2026-02-16 10:56:28 UTC

Description:

- net/sched: Make cake_enqueue return NET_XMIT_CN when past buffer_limit {CVE-2025-39766}
- NFSD: Avoid calling OPDESC() with ops->opnum == OP_ILLEGAL {CVE-2023-53680}
- scsi: target: iscsi: Fix buffer overflow in lio_target_nacl_info_show() {CVE-2023-53676}
- KVM: x86: use array_index_nospec with indices that come from guest {CVE-2025-39823}
- ftrace: Also allocate and copy hash for reading of filter files {CVE-2025-39689}
- ext4: improve error handling from ext4_dirhash() {CVE-2023-53473}
- rcu: Protect ->defer_qs_iw_pending from data race {CVE-2025-39749}
- ring-buffer: Fix deadloop issue on reading trace_pipe {CVE-2023-53668}
- fs/proc: fix uaf in proc_readdir_de() {CVE-2025-40271}
- ALSA: usb-audio: Fix potential overflow of PCM transfer buffer {CVE-2025-40269}
- Bluetooth: ISO: Fix possible UAF on iso_conn_free {CVE-2025-40141}
- pptp: ensure minimal skb length in pptp_xmit() {CVE-2025-38574}
- lib: cpu_rmap: Avoid use after free on rmap->obj array entries {CVE-2023-53484}
- ipv6: reject malicious packets in ipv6_gso_segment() {CVE-2025-38572}
- fbdev: Fix vmalloc out-of-bounds write in fast_imageblit {CVE-2025-38685}
- fbdev: fix potential buffer overflow in do_register_framebuffer() {CVE-2025-38702}
- i40e: fix IRQ freeing in i40e_vsi_request_irq_msix error path {CVE-2025-39911}
- libceph: fix invalid accesses to ceph_connection_v1_info {CVE-2025-39880}
- bus: mhi: host: Detect events pointing to unexpected TREs {CVE-2025-39790}
- nvmet: fix out-of-bounds access in nvmet_enable_port {CVE-2025-37825}
- net: core: remove unnecessary frame_sz check in bpf_xdp_adjust_tail() {CVE-2023-54155}
- wifi: mwifiex: Initialize the chan_stats array to zero {CVE-2025-39891}
- i40e: Fix potential invalid access when MAC list is empty {CVE-2025-39853}
- media: uvcvideo: Fix 1-byte out-of-bounds read in uvc_parse_format() {CVE-2025-38680}
- fs/buffer: fix use-after-free when call bh_read() helper {CVE-2025-39691}
- net/mlx5: Devcom, fix error flow in mlx5_devcom_register_device {CVE-2023-54015}
- x86/sev: Make enc_dec_hypercall() accept a size instead of npages {CVE-2023-53996}
- page_pool: Fix use-after-free in page_pool_recycle_in_ring {CVE-2025-38129}
- page_pool: fix inconsistency for page_pool_ring_[un]lock()
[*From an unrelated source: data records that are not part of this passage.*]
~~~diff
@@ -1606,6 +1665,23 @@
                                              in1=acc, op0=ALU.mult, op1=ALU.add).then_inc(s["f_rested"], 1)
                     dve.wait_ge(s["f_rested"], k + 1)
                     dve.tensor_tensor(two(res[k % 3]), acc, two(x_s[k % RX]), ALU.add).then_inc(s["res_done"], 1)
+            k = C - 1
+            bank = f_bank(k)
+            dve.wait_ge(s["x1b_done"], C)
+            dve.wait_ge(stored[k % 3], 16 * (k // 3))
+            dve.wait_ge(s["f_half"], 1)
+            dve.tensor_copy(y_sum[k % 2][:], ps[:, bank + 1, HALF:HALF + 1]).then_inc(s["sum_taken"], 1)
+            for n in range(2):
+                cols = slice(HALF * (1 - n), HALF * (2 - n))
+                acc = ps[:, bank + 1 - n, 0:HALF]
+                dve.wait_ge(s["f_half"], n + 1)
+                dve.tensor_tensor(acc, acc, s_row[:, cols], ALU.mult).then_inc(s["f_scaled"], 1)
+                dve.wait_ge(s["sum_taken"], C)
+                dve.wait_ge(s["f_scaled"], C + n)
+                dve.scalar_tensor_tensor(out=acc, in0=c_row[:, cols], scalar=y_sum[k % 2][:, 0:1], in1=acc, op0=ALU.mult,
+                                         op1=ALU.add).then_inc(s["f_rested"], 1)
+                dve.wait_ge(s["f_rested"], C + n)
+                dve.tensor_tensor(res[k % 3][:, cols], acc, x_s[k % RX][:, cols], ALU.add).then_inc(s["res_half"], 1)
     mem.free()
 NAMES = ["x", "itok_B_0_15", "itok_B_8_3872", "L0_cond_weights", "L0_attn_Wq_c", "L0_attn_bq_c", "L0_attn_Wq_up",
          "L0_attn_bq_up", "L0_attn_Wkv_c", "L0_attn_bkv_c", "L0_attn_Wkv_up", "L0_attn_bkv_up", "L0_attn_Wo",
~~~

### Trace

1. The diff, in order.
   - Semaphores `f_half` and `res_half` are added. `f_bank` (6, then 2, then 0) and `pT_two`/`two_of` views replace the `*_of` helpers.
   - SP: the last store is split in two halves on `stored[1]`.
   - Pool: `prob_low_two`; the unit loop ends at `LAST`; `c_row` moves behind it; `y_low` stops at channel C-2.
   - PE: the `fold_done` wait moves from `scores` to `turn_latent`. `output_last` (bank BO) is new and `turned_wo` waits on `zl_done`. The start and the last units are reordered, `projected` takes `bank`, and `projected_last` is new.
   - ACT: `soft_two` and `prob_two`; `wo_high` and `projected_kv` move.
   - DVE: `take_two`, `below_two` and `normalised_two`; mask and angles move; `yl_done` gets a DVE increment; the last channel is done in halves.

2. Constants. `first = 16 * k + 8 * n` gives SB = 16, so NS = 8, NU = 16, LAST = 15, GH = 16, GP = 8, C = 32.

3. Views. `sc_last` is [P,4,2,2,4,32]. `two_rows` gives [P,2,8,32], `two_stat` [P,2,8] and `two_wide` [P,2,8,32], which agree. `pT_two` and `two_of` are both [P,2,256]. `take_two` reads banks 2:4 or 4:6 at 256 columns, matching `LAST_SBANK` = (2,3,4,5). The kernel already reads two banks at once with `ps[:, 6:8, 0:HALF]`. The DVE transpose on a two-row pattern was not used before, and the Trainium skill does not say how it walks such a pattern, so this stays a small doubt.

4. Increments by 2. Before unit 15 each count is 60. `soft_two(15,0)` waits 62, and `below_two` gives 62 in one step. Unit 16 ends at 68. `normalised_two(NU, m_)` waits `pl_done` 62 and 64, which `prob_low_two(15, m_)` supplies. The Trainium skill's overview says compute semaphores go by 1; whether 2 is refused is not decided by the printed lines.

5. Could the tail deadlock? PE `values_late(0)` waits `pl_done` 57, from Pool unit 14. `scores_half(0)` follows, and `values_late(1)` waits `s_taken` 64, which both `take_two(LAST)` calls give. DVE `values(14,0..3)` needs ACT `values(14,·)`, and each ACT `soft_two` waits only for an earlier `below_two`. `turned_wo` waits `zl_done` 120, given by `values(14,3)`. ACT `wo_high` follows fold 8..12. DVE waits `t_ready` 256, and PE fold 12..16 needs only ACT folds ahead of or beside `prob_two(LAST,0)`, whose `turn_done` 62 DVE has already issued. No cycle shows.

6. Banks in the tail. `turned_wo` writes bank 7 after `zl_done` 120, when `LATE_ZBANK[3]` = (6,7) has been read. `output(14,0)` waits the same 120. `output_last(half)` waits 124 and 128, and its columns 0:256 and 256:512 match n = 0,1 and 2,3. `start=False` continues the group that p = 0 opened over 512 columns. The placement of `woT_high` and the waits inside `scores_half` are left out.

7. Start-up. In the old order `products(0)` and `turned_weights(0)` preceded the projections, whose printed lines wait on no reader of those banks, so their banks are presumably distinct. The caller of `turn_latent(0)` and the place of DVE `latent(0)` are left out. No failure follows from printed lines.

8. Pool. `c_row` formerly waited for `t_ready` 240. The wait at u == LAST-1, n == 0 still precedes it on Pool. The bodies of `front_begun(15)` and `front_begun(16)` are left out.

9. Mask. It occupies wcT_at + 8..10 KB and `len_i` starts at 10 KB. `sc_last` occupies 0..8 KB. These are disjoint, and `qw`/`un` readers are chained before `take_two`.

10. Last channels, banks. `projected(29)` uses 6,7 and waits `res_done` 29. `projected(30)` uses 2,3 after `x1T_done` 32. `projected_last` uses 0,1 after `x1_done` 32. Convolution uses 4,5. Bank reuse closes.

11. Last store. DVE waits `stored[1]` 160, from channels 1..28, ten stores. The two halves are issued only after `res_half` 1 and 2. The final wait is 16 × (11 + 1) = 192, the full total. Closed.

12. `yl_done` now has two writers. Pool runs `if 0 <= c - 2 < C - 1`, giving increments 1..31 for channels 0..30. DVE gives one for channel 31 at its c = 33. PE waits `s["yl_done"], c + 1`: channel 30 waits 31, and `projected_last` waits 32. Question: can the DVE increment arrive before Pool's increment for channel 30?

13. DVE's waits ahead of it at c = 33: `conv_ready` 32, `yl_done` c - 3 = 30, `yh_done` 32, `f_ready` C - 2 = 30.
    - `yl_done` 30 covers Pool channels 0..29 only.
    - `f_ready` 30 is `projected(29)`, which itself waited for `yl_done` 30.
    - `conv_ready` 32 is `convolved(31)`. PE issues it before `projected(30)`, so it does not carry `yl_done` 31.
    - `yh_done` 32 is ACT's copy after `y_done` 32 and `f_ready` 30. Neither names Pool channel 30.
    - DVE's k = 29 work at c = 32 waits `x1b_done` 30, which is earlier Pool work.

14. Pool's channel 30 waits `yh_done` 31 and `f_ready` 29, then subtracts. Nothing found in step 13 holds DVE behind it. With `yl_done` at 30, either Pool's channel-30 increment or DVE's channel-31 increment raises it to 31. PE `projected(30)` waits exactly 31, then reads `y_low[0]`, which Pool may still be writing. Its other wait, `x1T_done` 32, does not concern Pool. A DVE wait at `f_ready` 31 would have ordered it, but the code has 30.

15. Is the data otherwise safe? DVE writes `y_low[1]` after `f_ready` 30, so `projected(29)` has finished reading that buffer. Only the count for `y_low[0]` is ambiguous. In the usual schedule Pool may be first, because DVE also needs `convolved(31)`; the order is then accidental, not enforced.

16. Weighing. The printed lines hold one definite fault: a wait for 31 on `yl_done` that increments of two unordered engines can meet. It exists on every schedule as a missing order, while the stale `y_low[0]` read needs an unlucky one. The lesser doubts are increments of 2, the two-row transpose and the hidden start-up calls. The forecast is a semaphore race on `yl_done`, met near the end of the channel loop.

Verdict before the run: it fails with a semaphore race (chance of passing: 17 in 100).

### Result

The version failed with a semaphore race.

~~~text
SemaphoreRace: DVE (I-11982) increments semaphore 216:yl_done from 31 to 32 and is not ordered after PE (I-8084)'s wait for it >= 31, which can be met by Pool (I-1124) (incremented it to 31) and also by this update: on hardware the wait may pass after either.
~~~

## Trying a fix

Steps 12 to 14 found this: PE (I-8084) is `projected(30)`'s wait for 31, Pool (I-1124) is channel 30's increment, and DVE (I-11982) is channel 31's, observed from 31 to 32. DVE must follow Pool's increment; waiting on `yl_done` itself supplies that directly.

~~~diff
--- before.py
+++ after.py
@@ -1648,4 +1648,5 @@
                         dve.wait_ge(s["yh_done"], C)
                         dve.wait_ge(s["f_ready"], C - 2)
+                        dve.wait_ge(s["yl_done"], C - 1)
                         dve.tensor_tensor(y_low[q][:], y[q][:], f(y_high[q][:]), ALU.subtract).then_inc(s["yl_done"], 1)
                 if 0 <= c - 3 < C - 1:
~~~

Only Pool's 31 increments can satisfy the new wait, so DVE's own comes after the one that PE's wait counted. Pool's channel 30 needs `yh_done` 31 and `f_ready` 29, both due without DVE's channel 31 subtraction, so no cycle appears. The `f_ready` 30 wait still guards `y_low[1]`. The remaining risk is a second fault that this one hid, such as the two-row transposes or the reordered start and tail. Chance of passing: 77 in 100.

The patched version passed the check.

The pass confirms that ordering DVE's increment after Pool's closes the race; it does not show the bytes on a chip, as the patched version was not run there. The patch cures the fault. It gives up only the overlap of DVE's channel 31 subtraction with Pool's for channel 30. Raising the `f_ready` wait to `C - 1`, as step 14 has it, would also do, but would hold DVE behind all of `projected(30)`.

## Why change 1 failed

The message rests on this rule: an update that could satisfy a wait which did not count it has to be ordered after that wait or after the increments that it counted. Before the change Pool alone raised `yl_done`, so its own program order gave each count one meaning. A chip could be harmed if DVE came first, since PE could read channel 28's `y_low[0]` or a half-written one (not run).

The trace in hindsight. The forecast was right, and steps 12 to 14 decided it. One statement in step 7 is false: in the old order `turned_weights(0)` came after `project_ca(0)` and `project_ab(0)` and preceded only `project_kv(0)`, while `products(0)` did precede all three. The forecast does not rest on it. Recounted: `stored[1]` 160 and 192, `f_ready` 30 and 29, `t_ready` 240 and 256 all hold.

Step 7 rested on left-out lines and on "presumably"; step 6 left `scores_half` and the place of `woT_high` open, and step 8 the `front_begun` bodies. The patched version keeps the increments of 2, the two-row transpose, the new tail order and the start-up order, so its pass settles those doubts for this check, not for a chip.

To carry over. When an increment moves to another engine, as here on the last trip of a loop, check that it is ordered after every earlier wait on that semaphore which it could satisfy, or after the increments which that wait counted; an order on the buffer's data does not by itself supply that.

- net: page_pool: use in_softirq() instead {CVE-2025-38129}
- vsock: Ignore signal/timeout on connect() if already established {CVE-2025-40248}
- vsock: avoid to close connected socket after the timeout {CVE-2025-40248}
- sctp: avoid NULL dereference when chunk data buffer is missing {CVE-2025-40240}
- smb: client: let recv_done verify data_offset, data_length and remaining_data_length {CVE-2025-39933}
- net: phylink: add lock for serializing concurrent pl->phydev writes with resolver {CVE-2025-39905}
- i40e: validate ring_len parameter against hardware-specific values
- i40e: add validation for ring_len param {CVE-2025-39973}
- i40e: increase max descriptors for XL710
- i40e: remove read access to debugfs files {CVE-2025-39901}
- mm/memory-failure: fix VM_BUG_ON_PAGE(PagePoisoned(page)) when unpoison memory {CVE-2025-39883}
- wifi: brcmfmac: fix use-after-free when rescheduling brcmf_btcoex_info work {CVE-2025-39863}
- i2c: tegra: check msg length in SMBUS block read {CVE-2025-38425}
- regulator: gpio: Fix the out-of-bounds access to drvdata::gpiods {CVE-2025-38395}
- virtio-net: ensure the received length does not exceed allocated size {CVE-2025-38375}
- VMCI: fix race between vmci_host_setup_notify and vmci_ctx_unset_notify {CVE-2025-38102}
- vsock/vmci: Clear the vmci transport packet properly when initializing it {CVE-2025-38403}
- can: bcm: add locking for bcm_op runtime updates {CVE-2025-38004}
- scsi: lpfc: Prevent lpfc_debugfs_lockstat_write() buffer overflow {CVE-2023-54102}
- tcp: fix a signed-integer-overflow bug in tcp_add_backlog() {CVE-2022-50865}
- tcp: minor optimization in tcp_add_backlog() {CVE-2022-50865}
- block, bfq: fix uaf for bfqq in bic_set_bfqq() {CVE-2023-52983}
- block, bfq: replace 0/1 with false/true in bic apis
- block, bfq: fix uaf for bfqq in bfq_exit_icq_bfqq {CVE-2022-50329}
- block, bfq: fix possible uaf for 'bfqq->bic' {CVE-2022-50488}
- ALSA: usb-audio: Validate UAC3 power domain descriptors, too {CVE-2025-38729}
- Squashfs: check return result of sb_min_blocksize {CVE-2025-38415}
- ftrace: Fix UAF when lookup kallsym after ftrace disabled {CVE-2025-38346}
- arm64/ptrace: Fix stack-out-of-bounds read in regs_get_kernel_stack_nth() {CVE-2025-38320}
- ipc: fix to protect IPCS lookups using RCU {CVE-2025-38212}
- net/mdiobus: Fix potential out-of-bounds read/write access {CVE-2025-38111}
- net: mdio: C22 is now optional, EOPNOTSUPP if not provided
- net: atm: fix /proc/net/atm/lec handling {CVE-2025-38180}
- net: atm: add lec_mutex {CVE-2025-38323}
- Bluetooth: hci_sync: always check if connection is alive before deleting
- Bluetooth: hci_sync: Fix UAF in hci_disconnect_all_sync {CVE-2023-53762}
- Bluetooth: hci_sync: Fix UAF on hci_abort_conn_sync
- Bluetooth: MGMT: Fix UAF on mgmt_remove_adv_monitor_complete {CVE-2025-38118}
- Bluetooth: MGMT: Fix slab-use-after-free Read in mgmt_remove_adv_monitor_sync {CVE-2024-58013}
- net_sched: remove qdisc_tree_flush_backlog()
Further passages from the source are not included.